It was good to see Minister Simon Power's awareness of the superb performance of our Companies Office in his announcement of enquiry into the possibility that NZ companies might require a NZ resident director.

There may be some sound reason to insist that all NZ companies have a director resident here, but if so it has not emerged as an issue in my nearly 30 years of law practice. I've never come across a situation where the benefit from that requirement could not be secured equally well by simplifying address for service of document requirements and telling the Courts to go ahead without any response from a defendant who fails to respond to messages to the official address for service.

Compliance will establish a lucrative new market niche for nominee directors.

Maybe I have not come across enough crooks.

I have certainly faced the frustrations of the regimes that do require a resident director, and develop suitably costly mechanisms to circumvent the presumed intention of the rule, so as to allow innocuous business to continue.

There are many ordinary business reasons to have a company overseas, in Australia, for example, without having an Australian director. A New Zealander may spend more time in Australia yet not be resident there, than an Australian based director who spends much of his time in Monaco and Las Vegas

Residency and citizenship stuff often makes weird law. A few years ago Harry Duynhoven fell foul of our crude law on eleigibility to be an MP when he sought to preserve or gain his qualification to go back to Holland as of right. Labour forced through a retrospective law to save his seat.

Our OIA, for example does not allow a foreigner to use the Act. The similar provisions of the Local Government Official Information and Meeting Act do allow foreigners access.

Is this for national security concerns? It might have been easier to make them a specific exception to the obligation to disclose. There is an express exception for disclosure that would prejudice substantial economic interests of New Zealand.

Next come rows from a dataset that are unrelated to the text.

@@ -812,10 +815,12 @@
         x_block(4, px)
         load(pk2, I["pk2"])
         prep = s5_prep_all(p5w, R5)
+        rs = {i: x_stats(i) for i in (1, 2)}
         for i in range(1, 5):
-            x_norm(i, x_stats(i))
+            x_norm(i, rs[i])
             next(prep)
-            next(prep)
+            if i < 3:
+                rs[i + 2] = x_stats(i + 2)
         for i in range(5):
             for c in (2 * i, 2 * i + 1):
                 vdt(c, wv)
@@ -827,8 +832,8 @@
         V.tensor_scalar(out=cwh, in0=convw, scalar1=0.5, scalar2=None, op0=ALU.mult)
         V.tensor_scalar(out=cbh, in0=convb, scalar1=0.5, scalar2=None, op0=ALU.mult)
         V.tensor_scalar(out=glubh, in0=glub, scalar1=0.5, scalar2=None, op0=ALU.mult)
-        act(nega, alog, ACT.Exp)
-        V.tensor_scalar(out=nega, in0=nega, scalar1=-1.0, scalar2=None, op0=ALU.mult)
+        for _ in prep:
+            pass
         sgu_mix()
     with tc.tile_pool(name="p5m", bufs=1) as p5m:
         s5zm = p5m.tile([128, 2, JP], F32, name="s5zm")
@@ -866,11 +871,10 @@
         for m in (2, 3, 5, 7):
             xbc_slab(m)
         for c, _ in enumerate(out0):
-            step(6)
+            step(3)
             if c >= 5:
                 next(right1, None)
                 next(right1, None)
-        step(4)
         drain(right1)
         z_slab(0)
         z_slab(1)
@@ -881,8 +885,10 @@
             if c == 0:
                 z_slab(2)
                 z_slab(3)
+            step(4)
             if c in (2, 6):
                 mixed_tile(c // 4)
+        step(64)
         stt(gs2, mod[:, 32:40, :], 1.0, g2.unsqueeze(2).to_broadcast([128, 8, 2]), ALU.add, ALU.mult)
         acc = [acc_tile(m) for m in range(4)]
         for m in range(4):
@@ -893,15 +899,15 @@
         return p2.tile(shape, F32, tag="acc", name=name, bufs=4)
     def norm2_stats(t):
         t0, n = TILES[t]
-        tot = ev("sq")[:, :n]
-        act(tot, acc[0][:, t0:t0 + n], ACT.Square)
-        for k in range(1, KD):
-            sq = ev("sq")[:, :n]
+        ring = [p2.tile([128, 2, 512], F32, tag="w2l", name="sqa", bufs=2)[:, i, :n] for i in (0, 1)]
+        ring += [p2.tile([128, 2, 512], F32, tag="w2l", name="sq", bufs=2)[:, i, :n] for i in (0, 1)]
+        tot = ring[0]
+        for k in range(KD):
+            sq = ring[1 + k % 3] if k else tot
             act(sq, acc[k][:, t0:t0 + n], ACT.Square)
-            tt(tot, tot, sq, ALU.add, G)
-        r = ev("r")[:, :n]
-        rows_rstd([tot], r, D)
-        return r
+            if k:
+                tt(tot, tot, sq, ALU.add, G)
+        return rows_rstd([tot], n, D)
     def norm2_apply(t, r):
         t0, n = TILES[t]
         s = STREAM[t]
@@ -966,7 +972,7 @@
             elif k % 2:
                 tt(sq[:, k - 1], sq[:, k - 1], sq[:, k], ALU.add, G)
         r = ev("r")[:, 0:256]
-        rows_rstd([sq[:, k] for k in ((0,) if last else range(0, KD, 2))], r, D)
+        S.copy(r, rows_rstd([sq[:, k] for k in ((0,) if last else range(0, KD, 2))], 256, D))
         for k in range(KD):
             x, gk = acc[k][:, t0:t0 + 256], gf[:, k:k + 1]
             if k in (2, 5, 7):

But I look forward to the cost/benefit analysis of complicating our admirable company registration requirements. I bet they do not compare the proposal with the costs and benefits of enforcing the law we have.

Comments

Gravatar
  • Mike Mckee
  • January 25th, 2010
  • 10:51 pm

The society of community standards has a damming report about Porn King Steve Crow on their website.
Apparently he has been dealing with an American and they’ve used companies that registrations have lapsed or cancelled both there and here.
It all looks very fishy to me especially with the companies he has liquidated.